What happens to ageing / older designers? What is their path if not for an inevitable pivot to management / product management?
"Nobody knows you are a dog on the internet" Ditto being aged ~ https://en.wikipedia.org/wiki/On_the_Internet,_nobody_knows_...
Most of the technologies I play with - HTML5, webGL, Three.js etc - did not exist ten years ago. So it's a level playing field.
There's more open source stuff on GitHub that needs help and mentoring than you can shake a keyboard, er, stick at.
My digital afterlife is destined to be a thought-leader for generations to come. Fingers crossed.
As I started to understand that I am a designer, I came to realize that my own life is open to being designed. Day in and day out.
It turns out that that my design of my own life is one of my better efforts. ;-)
I mean an older designer should have a rolladex full of people who they worked below, beside, and above over the course of their career to break out when they are looking for something interesting to do.
A career is an ecosystem that grows or atrophies based on the careers that surround it. The most important connection to the rest of the ecosystem is will-they-go-out-of-their-way-to-work-with-you-again.
That's true whether a potential move is up or sideways.
Good luck.
Software development changes all the time, developers constantly have to upskill. Trends drive demand and NIH runs strong in the industry. There is nothing we're doing today that couldn't be done with Java for example.
Design on the other hand is interfacing with humans. Humans are meat sacks who hardly evolve or change, in fact, you might argue, they regress. For this reason, ageing as a designer is really not as challenging as being a developer. Sure, there is the newest shiny CSS frameworks, and people abandon Photoshop for Sketch then Figma. Etc. But overall, it's extremely stable. Trends, skeuomorphism, flat, neo-flat... whatever the industry do, the adaptation isn't too bad. If anything, since we moved away from skeuomorphism, we lost a whole lot of true pixel wizards. Anyone can design flat buttons, but the stuff that interface designers were doing in the early 2000s is a lost art. But I digress, overall, humans don't change, so design is a safe industry to age in. Source: I'm both.

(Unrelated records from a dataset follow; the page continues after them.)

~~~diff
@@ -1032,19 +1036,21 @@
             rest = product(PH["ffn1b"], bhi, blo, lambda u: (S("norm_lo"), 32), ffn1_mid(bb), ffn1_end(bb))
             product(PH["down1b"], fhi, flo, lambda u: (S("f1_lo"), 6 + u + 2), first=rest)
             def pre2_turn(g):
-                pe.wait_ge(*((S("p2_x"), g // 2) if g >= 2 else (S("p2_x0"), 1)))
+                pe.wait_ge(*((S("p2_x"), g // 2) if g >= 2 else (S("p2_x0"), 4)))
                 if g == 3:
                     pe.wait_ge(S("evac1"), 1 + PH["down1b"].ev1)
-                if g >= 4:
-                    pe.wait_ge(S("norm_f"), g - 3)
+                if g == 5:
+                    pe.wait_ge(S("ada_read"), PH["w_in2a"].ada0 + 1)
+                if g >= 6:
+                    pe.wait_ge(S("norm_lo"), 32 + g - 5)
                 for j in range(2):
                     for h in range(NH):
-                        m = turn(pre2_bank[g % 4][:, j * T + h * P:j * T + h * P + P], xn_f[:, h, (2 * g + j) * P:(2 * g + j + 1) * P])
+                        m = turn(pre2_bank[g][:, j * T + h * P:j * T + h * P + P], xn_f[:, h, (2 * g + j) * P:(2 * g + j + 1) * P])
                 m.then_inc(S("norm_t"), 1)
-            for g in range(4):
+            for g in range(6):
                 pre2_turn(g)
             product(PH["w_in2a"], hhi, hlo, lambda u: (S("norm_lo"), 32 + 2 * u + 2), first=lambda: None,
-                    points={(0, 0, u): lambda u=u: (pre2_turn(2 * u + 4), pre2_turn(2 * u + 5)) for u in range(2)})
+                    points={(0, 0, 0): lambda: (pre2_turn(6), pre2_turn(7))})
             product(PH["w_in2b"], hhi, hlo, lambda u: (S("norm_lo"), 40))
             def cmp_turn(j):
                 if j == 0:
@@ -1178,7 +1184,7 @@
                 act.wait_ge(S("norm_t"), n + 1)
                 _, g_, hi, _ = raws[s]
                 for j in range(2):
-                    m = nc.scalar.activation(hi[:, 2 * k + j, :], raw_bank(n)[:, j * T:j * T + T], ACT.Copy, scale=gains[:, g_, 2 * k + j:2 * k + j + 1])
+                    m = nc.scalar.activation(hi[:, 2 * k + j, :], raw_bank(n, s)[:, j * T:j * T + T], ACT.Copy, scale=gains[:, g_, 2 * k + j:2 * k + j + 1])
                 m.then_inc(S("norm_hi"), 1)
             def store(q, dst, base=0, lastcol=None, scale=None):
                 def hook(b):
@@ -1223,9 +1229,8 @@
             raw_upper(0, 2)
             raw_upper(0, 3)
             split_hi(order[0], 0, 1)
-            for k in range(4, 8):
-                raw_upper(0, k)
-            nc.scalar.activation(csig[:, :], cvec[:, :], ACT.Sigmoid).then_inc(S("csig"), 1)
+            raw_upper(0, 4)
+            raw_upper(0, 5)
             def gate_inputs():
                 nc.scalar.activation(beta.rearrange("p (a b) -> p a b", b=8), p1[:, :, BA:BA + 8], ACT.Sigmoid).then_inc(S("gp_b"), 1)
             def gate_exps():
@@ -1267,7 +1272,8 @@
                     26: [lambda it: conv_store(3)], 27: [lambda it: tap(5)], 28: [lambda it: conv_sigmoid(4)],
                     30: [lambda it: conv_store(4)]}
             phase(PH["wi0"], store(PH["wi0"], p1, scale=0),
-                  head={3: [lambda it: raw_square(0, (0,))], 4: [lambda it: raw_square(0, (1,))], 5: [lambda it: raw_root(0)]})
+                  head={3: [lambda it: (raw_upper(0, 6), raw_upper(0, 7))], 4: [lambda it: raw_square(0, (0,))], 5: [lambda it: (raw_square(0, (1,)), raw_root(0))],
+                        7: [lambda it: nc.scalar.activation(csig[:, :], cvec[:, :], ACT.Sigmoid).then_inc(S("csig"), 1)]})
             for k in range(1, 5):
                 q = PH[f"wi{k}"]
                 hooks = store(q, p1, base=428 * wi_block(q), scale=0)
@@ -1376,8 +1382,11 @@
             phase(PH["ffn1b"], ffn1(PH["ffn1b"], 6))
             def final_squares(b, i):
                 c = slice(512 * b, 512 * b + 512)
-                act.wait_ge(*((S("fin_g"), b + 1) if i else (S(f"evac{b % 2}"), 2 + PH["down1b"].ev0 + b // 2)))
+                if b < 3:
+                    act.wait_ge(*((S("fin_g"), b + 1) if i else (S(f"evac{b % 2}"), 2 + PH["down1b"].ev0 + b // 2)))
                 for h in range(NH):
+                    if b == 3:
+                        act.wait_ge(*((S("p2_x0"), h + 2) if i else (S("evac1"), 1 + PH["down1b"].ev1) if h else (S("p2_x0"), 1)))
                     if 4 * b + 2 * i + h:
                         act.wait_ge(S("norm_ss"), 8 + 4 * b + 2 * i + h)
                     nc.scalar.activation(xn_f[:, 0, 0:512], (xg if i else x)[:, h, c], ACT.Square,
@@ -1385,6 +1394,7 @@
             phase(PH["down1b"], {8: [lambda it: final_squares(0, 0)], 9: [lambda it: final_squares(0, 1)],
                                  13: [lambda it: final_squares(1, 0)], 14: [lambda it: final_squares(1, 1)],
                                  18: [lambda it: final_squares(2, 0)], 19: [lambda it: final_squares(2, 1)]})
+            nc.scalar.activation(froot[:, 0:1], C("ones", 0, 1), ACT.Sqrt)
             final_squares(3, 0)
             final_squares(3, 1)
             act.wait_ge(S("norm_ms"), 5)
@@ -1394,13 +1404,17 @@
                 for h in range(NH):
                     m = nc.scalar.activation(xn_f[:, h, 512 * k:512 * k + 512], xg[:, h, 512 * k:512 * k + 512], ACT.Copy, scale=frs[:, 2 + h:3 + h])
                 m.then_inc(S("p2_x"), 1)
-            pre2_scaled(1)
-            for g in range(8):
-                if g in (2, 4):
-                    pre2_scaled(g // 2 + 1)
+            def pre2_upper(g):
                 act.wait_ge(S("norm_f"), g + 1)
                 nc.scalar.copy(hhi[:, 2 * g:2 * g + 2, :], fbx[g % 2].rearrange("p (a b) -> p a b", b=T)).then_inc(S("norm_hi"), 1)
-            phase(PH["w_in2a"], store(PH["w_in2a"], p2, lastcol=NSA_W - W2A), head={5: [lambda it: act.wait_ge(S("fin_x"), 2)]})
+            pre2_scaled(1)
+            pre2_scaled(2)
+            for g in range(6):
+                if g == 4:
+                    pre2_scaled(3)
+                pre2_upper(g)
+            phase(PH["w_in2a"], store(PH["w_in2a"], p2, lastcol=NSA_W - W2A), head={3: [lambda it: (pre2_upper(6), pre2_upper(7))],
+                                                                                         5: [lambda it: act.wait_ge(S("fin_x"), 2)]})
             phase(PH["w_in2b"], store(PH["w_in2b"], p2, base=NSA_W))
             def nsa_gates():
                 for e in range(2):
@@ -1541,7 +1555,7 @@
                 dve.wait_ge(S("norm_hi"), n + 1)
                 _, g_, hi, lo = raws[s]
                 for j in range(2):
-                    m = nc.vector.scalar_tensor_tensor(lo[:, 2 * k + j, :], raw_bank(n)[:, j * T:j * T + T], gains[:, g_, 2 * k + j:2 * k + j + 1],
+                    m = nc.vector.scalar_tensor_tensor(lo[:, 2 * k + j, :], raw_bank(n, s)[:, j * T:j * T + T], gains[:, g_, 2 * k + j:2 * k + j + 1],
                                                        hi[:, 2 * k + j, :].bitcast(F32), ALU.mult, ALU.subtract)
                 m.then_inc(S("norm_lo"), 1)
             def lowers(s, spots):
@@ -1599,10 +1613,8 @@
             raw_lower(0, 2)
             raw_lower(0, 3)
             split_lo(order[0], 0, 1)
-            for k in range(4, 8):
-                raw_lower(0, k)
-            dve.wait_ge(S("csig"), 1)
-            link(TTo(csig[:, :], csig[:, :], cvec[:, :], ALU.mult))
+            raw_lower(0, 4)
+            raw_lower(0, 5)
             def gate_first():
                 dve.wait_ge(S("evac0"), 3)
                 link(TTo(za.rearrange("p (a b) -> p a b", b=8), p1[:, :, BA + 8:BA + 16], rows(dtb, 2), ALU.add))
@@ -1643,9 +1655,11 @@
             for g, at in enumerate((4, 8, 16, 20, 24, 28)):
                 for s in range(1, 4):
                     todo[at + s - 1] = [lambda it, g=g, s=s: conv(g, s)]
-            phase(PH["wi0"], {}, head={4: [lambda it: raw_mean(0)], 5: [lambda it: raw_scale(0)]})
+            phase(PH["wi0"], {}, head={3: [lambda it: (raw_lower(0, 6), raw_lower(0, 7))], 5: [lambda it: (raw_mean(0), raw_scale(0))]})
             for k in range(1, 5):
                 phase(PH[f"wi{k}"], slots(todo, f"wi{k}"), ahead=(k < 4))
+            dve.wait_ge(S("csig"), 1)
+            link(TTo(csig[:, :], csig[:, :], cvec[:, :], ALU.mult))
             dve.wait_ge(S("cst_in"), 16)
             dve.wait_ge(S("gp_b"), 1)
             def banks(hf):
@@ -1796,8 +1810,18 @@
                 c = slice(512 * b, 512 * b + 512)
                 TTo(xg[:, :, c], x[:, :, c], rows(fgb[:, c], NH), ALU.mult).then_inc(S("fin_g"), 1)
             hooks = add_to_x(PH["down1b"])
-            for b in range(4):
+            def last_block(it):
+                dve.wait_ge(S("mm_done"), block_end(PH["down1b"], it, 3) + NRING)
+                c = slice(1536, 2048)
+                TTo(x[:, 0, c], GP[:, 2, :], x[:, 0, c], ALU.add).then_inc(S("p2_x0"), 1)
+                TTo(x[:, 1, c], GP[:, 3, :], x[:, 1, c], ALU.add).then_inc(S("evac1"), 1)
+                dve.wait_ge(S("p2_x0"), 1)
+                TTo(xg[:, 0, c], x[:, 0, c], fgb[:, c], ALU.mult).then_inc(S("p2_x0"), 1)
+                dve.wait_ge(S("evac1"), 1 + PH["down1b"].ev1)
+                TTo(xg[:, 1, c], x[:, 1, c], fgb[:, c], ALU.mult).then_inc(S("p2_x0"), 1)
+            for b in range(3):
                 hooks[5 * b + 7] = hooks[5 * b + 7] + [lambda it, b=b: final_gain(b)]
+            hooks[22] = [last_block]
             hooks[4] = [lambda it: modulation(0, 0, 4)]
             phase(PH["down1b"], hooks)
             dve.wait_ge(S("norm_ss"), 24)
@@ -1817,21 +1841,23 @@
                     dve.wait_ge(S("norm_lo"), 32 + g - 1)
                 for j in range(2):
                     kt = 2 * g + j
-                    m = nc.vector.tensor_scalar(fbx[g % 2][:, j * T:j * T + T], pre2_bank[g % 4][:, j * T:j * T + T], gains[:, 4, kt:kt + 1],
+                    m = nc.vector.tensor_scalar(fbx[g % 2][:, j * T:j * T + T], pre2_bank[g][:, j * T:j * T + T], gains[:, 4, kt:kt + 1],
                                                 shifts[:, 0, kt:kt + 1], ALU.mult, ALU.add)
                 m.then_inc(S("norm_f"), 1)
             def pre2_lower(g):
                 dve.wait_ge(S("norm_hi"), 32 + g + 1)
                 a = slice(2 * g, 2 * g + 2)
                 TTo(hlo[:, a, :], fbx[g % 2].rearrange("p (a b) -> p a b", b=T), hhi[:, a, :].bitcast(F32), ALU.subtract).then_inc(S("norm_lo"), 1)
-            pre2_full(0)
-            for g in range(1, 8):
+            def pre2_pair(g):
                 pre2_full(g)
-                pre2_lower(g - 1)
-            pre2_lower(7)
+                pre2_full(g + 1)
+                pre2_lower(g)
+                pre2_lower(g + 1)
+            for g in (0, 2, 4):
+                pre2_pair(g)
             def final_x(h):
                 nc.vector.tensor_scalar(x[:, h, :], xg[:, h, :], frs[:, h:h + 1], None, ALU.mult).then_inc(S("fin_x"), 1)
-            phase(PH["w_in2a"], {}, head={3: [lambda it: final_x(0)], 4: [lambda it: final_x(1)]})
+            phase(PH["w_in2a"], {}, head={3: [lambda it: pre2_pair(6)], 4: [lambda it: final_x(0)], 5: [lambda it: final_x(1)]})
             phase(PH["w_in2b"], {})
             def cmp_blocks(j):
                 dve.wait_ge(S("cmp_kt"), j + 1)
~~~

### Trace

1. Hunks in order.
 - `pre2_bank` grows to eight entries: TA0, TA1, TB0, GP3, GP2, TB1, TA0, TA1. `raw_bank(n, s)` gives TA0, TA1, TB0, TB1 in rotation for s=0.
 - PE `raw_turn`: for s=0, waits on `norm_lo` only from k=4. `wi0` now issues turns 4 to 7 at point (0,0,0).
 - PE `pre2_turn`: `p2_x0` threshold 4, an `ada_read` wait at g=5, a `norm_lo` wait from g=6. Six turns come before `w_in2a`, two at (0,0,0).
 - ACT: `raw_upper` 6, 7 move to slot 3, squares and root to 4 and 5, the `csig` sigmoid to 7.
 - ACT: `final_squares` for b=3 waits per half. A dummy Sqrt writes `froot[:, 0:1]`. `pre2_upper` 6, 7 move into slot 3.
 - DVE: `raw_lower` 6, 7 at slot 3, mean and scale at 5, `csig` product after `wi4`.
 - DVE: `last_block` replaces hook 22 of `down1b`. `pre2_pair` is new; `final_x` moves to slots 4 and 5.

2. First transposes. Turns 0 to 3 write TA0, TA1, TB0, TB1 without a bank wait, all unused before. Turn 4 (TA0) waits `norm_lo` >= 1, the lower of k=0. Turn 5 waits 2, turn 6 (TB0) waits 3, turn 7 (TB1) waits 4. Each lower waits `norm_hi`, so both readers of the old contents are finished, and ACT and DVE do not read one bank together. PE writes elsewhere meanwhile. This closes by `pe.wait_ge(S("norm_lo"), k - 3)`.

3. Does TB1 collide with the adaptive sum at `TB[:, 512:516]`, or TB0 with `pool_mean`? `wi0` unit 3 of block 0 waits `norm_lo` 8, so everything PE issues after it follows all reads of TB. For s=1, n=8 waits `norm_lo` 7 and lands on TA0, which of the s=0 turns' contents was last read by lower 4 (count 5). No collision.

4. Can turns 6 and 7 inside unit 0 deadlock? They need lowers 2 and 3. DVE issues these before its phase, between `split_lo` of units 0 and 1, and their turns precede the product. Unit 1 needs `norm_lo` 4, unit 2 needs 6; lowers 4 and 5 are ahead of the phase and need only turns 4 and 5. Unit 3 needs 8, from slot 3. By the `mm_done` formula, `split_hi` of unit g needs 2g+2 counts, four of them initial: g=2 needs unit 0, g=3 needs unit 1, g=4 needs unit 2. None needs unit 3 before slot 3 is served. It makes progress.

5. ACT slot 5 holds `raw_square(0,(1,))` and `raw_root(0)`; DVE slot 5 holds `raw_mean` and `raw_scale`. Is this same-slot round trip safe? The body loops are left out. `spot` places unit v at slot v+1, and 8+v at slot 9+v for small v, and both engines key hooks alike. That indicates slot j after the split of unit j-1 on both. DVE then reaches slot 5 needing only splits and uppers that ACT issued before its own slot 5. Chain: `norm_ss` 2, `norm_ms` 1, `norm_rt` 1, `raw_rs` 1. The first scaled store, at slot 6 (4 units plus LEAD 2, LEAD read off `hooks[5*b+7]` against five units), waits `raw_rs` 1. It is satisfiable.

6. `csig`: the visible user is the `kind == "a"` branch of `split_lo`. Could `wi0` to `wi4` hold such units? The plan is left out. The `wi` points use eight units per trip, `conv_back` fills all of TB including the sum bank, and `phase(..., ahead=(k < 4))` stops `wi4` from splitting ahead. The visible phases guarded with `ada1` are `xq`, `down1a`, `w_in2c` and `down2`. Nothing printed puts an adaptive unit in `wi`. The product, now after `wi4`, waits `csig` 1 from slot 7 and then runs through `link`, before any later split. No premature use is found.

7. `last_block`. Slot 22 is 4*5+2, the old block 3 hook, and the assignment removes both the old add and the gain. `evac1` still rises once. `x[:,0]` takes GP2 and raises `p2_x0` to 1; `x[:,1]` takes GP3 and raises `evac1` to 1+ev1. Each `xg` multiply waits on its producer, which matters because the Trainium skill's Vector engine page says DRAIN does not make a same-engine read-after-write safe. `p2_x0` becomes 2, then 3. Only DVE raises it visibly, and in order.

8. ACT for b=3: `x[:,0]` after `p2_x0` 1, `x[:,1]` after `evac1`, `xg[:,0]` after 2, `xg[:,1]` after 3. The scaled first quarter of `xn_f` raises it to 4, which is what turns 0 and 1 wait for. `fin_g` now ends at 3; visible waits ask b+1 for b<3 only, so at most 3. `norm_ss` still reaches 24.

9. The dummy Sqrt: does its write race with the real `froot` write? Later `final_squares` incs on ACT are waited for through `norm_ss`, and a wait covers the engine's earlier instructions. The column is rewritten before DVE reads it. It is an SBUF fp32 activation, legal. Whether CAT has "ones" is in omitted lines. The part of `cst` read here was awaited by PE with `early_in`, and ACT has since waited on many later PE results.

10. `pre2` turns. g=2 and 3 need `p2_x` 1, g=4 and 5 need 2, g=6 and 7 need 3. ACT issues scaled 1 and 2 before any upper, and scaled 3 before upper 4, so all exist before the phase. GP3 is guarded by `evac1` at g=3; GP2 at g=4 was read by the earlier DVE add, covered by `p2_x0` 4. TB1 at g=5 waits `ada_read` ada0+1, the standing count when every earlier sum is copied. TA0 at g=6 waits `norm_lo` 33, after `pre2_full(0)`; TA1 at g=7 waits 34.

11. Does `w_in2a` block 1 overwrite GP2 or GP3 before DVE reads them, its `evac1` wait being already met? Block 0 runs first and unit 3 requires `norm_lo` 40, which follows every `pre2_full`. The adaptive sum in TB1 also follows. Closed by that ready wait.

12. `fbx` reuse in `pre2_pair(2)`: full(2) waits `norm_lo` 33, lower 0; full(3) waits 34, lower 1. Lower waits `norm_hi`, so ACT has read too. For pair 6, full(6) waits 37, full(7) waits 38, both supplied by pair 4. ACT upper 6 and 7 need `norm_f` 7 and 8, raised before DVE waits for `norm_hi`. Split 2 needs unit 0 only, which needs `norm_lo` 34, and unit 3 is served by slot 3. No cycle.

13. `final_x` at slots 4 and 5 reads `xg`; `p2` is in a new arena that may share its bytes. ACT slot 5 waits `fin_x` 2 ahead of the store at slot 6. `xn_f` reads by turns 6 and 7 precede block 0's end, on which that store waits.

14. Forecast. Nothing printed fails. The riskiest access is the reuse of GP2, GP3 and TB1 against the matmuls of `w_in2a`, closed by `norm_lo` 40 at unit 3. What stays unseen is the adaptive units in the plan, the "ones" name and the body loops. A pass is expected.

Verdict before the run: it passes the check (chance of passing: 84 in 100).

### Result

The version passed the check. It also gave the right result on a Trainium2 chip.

I imagine we will see more of that. People like me who have been around a while or longer are getting older, and not all of us want to pivot to management. Can't even imagine doing it!
I've been in this industry for ~10 years, and am getting pretty burnt out on it. Lately though things have been better. If you stick around in the field and find an answer to this question...reach out and let me know? :) Best of luck!
They are brought to the farm. The slow country life lets them recover from the burnout/stress.
In all seriousness, discrimination isn't universal. If someone doesn't hire you because of your skin colour or age, someone else will. Their loss, not your loss.
There's being physically young, and then there's having a 'Beginner's Mind', which is something that one can have at any age – or never grasp at all.
They will be rounded up and killed as part of the "not economically viable" class when Dalle-10 comes out.
Unfortunately the same will happen to us when Copilot 15 hits the market.